MATERIAL FOR THIS TASK below:

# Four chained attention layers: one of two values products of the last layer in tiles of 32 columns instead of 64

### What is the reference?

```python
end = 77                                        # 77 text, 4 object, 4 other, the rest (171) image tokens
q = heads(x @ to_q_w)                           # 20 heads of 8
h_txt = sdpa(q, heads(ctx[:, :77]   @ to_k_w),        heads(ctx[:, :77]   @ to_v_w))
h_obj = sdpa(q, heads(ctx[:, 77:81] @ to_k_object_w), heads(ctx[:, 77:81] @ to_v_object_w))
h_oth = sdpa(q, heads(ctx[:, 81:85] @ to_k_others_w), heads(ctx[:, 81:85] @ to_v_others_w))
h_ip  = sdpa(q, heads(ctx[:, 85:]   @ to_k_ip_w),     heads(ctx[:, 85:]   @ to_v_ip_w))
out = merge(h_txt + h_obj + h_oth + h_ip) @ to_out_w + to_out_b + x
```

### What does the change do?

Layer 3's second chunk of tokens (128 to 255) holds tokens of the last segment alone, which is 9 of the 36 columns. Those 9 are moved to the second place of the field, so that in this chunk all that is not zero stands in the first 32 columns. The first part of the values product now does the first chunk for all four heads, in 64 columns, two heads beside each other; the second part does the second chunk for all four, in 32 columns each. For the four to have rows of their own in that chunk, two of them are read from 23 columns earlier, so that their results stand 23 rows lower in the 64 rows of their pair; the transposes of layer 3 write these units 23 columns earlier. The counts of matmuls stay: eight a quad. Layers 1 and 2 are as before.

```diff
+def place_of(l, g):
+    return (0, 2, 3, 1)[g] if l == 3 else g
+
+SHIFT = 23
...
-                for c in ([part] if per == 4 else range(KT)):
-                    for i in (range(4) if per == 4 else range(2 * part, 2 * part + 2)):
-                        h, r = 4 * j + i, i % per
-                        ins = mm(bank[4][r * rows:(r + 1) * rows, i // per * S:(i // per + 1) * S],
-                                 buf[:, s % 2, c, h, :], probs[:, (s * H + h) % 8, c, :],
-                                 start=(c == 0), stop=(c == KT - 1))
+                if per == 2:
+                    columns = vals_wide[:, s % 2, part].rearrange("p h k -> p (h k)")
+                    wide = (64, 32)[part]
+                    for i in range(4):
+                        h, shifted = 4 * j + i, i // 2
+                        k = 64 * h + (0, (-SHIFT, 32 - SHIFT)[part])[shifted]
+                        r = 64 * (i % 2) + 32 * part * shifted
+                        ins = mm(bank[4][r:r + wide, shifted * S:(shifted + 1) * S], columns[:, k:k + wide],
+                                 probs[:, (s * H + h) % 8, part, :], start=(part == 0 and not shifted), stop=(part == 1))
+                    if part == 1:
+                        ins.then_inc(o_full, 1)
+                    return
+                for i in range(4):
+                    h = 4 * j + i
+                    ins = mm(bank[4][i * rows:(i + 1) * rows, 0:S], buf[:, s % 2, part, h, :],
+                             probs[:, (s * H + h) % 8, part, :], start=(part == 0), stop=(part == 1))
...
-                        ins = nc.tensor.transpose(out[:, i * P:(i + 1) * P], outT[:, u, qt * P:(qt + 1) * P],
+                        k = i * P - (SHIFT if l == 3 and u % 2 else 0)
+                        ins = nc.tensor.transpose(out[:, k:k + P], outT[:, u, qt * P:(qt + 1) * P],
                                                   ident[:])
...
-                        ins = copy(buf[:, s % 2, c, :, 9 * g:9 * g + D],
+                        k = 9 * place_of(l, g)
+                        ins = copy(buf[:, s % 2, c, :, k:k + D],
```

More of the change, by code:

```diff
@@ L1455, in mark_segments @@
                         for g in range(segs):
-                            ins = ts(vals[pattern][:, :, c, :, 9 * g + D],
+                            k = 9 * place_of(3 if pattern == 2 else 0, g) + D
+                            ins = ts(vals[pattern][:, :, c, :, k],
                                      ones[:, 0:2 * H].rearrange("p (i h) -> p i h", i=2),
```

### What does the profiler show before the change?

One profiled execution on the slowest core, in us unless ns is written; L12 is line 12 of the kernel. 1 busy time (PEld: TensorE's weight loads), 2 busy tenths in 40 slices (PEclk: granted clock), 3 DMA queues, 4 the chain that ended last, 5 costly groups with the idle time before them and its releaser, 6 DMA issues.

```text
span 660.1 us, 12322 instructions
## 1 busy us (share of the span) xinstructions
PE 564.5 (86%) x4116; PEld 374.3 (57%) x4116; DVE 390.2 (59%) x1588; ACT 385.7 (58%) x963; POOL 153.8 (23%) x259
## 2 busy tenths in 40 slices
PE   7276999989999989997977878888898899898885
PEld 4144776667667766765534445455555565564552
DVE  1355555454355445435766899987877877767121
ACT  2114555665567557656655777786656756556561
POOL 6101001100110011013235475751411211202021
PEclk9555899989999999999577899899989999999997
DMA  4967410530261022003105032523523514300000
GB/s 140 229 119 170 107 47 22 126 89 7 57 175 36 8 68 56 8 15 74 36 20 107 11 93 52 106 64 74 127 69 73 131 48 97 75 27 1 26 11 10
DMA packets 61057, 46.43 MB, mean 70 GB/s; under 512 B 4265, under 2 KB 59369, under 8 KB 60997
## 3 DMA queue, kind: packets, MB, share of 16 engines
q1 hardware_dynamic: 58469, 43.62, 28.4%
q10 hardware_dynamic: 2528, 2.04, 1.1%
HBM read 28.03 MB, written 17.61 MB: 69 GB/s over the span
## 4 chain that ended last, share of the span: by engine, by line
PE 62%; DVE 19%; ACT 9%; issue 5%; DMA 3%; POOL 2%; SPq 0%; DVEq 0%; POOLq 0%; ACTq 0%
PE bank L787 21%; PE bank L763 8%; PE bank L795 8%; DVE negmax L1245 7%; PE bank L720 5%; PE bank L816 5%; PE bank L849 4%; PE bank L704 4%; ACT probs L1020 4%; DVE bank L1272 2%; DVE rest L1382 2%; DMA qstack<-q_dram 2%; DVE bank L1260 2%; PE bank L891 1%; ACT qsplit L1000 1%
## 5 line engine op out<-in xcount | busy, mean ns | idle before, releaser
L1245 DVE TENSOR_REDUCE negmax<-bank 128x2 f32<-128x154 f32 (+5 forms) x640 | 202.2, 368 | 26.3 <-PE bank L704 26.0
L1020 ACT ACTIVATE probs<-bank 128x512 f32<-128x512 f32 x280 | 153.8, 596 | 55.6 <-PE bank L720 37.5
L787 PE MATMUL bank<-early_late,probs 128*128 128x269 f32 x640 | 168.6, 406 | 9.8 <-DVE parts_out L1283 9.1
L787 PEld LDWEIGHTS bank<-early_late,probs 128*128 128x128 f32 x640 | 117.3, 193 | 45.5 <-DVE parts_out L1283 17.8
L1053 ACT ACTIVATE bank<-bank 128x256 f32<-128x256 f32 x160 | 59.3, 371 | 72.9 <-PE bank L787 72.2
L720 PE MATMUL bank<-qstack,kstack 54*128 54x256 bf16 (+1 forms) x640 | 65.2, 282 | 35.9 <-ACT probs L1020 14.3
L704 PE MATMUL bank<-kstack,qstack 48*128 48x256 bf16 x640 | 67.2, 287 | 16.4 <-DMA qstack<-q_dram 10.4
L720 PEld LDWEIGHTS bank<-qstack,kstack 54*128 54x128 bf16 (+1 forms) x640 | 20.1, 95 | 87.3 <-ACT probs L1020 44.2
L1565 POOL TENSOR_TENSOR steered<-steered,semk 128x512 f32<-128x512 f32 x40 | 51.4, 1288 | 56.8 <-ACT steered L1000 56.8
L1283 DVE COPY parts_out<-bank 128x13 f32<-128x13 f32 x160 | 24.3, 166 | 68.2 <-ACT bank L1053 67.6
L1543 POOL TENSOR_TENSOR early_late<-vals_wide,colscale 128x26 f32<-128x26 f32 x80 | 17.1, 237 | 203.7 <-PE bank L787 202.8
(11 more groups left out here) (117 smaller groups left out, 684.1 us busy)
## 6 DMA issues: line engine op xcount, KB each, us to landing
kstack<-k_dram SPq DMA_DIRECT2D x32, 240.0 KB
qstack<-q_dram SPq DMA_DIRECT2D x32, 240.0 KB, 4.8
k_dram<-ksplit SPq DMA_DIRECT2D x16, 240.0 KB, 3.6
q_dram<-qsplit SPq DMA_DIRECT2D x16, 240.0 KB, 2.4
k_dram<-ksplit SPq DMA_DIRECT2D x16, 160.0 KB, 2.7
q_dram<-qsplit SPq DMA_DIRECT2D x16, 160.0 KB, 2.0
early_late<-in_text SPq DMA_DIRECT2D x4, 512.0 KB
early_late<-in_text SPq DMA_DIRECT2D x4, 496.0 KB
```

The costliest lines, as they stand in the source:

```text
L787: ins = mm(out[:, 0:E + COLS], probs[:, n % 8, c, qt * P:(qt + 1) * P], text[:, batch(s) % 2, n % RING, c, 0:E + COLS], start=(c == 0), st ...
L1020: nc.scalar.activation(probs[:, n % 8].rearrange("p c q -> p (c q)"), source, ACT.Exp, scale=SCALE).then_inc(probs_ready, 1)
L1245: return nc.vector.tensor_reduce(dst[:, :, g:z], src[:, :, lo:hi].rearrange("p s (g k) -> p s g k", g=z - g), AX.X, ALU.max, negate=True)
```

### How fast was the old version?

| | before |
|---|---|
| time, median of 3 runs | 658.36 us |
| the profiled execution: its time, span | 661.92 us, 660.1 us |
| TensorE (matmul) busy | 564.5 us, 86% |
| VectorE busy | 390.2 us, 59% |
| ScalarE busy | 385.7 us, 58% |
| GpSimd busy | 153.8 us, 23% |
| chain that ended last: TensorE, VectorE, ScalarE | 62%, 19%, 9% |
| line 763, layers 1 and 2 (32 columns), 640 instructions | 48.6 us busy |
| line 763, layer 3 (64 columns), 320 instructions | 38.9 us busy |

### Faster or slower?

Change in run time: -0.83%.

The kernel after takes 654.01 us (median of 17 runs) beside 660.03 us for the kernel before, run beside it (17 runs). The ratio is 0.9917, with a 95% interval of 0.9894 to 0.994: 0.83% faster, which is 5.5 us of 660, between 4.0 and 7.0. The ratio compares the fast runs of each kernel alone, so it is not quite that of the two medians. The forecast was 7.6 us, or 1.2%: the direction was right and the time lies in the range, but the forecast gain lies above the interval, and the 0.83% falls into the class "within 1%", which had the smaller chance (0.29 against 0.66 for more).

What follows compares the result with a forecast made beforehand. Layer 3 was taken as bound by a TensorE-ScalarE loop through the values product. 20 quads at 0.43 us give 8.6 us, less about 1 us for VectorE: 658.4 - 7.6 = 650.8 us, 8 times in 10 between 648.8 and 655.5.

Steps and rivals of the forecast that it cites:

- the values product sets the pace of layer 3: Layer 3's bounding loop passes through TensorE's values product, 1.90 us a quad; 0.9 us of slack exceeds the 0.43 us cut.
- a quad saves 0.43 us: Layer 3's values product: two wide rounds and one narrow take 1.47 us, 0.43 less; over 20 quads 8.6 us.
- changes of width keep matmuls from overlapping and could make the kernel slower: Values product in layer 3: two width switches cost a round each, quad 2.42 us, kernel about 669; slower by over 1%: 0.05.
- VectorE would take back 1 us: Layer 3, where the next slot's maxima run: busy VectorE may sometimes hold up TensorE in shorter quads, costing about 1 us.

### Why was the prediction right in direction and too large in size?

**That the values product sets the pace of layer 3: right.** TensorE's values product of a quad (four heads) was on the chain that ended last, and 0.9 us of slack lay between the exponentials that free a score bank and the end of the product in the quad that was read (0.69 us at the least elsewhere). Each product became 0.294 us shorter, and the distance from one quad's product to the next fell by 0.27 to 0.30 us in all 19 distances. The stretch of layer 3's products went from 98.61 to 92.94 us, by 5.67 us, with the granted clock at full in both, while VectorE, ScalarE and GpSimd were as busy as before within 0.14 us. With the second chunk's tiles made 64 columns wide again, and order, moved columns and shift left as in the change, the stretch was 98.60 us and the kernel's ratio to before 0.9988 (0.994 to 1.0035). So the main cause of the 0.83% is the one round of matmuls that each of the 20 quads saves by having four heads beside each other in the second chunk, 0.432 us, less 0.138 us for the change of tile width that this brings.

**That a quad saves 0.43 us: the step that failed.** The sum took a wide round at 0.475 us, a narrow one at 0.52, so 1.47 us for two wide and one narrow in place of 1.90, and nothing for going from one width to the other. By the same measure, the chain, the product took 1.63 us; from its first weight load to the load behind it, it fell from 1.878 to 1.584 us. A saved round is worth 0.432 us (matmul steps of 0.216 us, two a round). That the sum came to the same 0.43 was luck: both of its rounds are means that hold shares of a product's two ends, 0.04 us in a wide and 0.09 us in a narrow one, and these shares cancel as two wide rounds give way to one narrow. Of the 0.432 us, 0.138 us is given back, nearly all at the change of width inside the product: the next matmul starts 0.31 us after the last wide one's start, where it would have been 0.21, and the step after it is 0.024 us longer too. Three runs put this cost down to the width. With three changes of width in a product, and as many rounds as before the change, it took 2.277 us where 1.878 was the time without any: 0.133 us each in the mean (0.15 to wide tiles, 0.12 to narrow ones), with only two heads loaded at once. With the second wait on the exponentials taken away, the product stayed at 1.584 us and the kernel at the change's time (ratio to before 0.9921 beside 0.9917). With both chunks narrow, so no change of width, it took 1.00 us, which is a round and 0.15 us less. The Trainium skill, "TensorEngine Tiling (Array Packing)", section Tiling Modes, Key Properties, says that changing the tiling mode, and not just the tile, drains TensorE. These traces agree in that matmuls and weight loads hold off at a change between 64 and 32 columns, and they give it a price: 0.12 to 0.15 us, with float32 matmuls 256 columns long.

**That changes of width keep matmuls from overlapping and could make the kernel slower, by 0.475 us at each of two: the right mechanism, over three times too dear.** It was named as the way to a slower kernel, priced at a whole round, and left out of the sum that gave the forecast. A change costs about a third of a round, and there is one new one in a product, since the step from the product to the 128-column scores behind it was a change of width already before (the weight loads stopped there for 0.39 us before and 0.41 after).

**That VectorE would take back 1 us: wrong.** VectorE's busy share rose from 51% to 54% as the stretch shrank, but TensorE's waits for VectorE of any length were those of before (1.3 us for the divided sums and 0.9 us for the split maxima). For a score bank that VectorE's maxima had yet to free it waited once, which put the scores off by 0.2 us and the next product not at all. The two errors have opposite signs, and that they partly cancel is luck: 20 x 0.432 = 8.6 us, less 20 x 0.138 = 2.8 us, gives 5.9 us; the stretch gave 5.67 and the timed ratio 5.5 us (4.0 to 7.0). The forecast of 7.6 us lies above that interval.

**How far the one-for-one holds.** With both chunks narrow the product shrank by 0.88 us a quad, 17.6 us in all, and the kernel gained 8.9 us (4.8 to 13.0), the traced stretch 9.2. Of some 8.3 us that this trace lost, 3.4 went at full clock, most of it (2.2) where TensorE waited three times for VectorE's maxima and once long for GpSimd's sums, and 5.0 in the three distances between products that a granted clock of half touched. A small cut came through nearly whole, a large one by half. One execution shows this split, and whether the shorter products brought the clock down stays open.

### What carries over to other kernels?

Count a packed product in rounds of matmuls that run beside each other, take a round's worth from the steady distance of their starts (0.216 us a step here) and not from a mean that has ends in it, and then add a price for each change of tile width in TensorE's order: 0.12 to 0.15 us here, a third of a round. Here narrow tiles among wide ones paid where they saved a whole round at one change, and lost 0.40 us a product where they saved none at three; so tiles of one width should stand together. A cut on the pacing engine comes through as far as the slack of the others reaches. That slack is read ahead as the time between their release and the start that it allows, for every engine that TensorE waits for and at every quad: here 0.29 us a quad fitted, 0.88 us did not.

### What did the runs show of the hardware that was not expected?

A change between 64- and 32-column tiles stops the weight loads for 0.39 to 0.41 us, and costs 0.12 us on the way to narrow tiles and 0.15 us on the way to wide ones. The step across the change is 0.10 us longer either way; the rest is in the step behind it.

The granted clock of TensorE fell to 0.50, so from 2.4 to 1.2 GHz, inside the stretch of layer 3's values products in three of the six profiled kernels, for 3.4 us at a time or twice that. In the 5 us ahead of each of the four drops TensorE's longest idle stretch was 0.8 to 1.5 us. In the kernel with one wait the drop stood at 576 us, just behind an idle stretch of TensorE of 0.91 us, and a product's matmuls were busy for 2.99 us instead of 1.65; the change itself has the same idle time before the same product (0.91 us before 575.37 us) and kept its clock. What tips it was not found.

End of MATERIAL FOR THIS TASK.

* _ABOUT THIS TASK_:
The stretch of entries above that starts with the line containing "- VectorE would" and goes on through the line containing "### Why was" is to be transcribed exactly, and no other line is to be transcribed.

* _RESULT OF THE EXERCISE_:
- VectorE would take back 1 us: Layer 3, where the next slot's maxima run: busy VectorE may sometimes hold up TensorE in shorter quads, costing about 1 us.

### Why was the prediction right in direction and too large in size?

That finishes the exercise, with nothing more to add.